State curriculum requirements: Each state creates the tests that schools have to pass and the curriculum kids have to learn. Ask any teacher, these are overwhelmingly bad, with tests that are mind-numbing and show nothing, and curriculum that bores kids or is unnecessarily confusing. I understand the desire to make sure all kids have a certain standard of learning. The problem is that the people who make these curriculums have no idea what good education is.

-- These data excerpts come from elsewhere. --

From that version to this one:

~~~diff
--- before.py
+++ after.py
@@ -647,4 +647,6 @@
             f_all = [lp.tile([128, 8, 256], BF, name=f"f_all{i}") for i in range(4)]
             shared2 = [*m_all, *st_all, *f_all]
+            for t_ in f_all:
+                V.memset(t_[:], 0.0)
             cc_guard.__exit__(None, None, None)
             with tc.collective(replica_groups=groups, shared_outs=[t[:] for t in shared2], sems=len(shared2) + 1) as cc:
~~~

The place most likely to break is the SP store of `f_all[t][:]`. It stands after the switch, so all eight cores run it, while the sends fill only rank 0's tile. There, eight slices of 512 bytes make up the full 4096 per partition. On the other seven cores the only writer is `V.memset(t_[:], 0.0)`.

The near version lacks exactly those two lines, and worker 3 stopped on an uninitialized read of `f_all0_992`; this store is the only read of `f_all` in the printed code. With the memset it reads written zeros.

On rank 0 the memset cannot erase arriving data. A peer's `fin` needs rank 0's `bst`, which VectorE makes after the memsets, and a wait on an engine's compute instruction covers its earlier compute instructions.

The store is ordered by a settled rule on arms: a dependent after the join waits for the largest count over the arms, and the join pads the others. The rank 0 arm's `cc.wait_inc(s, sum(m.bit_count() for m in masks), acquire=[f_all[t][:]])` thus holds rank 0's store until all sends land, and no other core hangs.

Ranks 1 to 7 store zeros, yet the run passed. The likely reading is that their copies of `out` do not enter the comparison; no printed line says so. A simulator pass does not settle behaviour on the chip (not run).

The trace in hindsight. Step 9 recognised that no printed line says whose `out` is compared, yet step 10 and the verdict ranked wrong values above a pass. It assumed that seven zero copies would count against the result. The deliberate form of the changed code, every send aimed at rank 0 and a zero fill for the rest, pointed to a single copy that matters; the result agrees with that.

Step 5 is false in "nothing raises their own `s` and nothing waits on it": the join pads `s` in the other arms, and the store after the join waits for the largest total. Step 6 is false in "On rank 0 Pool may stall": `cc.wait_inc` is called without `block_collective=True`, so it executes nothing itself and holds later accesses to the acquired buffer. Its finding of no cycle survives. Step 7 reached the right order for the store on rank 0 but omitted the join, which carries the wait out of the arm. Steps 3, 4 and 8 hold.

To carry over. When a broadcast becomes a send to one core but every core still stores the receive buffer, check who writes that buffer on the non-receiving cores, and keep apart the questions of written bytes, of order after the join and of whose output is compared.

Students have to be ready for college: Our country has made college the go to for all kids. This is dumb and unnecessary. Kids barely know what they want when they are 18 and yet have to spend thousands of dollars to get an education in a career they might never want. So many people will readily admit their degree did not actually prepare them for their job, it’s just a piece of paper that shows you made it through college. State curriculums though are crafted to make sure students are ready for college. This is the wrong way to go about it. We need to de-emphasize “ready for college” and emphasize “ ready for adulthood.” If kids can develop skills and love to learn they can survive in any college program.

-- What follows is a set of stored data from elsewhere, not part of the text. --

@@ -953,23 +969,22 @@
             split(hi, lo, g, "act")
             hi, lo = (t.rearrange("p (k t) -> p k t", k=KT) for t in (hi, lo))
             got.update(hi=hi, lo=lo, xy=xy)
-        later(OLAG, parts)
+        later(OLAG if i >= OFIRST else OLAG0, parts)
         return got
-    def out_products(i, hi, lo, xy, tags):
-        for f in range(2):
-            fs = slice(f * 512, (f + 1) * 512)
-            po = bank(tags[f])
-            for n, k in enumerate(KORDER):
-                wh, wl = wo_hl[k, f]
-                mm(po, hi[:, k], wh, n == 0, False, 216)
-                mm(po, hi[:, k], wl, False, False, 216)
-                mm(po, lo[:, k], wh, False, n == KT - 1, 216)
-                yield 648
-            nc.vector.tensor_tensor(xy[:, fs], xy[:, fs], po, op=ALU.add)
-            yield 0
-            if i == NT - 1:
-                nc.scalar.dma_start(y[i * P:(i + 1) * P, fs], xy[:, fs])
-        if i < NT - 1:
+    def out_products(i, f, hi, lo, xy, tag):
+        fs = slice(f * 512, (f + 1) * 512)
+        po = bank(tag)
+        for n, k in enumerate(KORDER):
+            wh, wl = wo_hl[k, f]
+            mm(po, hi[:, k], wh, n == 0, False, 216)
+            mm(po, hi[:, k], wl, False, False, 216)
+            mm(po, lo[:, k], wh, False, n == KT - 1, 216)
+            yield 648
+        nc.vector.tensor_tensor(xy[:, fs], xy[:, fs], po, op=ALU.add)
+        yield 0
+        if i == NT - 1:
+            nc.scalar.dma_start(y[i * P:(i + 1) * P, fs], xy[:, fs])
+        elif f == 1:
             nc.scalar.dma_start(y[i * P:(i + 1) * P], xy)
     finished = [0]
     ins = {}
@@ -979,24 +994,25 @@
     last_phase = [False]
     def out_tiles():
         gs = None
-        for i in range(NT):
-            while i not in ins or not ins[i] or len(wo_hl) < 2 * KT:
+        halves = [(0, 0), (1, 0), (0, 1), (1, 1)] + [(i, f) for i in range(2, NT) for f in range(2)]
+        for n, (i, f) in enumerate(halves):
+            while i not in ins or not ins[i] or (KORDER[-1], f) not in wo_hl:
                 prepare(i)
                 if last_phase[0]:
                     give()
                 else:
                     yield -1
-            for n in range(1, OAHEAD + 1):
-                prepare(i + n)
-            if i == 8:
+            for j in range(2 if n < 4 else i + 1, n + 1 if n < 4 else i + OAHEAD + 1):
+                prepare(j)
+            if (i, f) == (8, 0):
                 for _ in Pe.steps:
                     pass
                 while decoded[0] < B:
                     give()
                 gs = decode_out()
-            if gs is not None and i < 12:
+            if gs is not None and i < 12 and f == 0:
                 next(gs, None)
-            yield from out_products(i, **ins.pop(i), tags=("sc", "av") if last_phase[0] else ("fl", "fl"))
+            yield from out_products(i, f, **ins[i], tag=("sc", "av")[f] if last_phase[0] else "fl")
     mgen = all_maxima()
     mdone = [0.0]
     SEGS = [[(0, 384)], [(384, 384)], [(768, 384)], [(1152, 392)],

Lack of funding: It blows my mind that education is not near the top of spending in every state’s budget and the federal budget. How is it that hard to understand that as a society we all benefit when students get the best education and the best people are attracted to be educators through good jobs and wages. Why would we not want this as a country? (I have my thoughts but that’s another article)

What we value: What do you think of when you hear “a good classroom”? For a lot of people it would probably be a silent classroom, bent over working on a worksheet. This assumes a lot of what makes a good student. Silent. Working. Unquestioning. As someone who has pushed for this ideal in my classroom, I now realize how much of that is driven by a fear of kids not getting the exact thing I am teaching that day. I don’t have time to reteach stuff. I can’t deviate from the curriculum because I don’t have time. I need kids to be silent and listen so that we can move quickly. That is what we value more than students organically learning content because they want to through their own choices and interests.

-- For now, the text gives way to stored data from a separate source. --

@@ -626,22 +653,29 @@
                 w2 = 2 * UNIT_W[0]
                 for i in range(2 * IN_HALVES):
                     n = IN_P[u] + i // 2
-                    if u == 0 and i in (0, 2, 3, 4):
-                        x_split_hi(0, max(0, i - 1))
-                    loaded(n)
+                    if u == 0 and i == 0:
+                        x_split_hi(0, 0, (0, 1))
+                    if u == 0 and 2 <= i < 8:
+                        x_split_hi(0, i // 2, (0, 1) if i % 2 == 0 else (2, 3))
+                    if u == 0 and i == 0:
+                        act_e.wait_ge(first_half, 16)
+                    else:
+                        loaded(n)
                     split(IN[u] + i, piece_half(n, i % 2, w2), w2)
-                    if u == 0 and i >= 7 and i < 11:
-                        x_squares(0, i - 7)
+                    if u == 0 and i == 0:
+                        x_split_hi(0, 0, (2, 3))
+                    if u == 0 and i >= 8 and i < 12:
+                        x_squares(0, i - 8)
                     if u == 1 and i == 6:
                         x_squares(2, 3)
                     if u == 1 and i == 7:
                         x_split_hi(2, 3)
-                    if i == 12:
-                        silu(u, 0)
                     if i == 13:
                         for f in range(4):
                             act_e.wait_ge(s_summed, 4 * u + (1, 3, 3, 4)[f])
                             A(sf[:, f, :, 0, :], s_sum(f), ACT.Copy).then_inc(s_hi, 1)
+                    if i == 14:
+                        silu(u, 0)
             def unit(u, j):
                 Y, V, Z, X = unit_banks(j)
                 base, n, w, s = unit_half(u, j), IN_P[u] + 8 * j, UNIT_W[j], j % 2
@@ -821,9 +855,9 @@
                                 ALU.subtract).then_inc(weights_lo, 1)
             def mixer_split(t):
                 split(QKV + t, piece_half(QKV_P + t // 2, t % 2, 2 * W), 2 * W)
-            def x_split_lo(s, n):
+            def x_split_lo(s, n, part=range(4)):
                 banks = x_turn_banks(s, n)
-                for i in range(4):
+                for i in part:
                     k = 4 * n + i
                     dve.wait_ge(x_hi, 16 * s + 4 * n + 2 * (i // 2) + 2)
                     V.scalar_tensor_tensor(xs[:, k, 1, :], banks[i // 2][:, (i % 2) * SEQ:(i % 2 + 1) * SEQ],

Our own fear of failure and lack of control: We continue to do the same system that we have because it feels safe. We learned that way, and it is difficult mentally to think the way we learned, and our parents learned, was not a good way to learn. In reality, we all can acknowledge how poor our education was, how unprepared we were for college, and then how unprepared we were for our first career jobs. Even though we can logically say our education did not prepare us, we refuse to try something different. There is also a deep need to control children that exists in education. Some control is necessary for safety, but a lot of the control seen in education shows a lack of respect for children and a fear of allowing children to explore and move away from the prepared path. This idea that there is a perfect path for learning has done so much to hurt our education system.

Overall, standards and expectations are often seen as necessary for education. It ensures that the “lazy” teacher doesn’t ignore kids, that “bad schools” don’t graduate failures, and that every student reaches a basic minimum of knowledge. Think about how you learn now though. You get interested in an idea, research it, test it out, often fail but without stakes, learn from it, and get better. This process is up and down with diversions and distractions that potentially lead to a whole new path. Why do we push our kids through an education system that doesn’t reflect the real way people learn? We must be willing to imagine something different, and not just leave it in our imagination.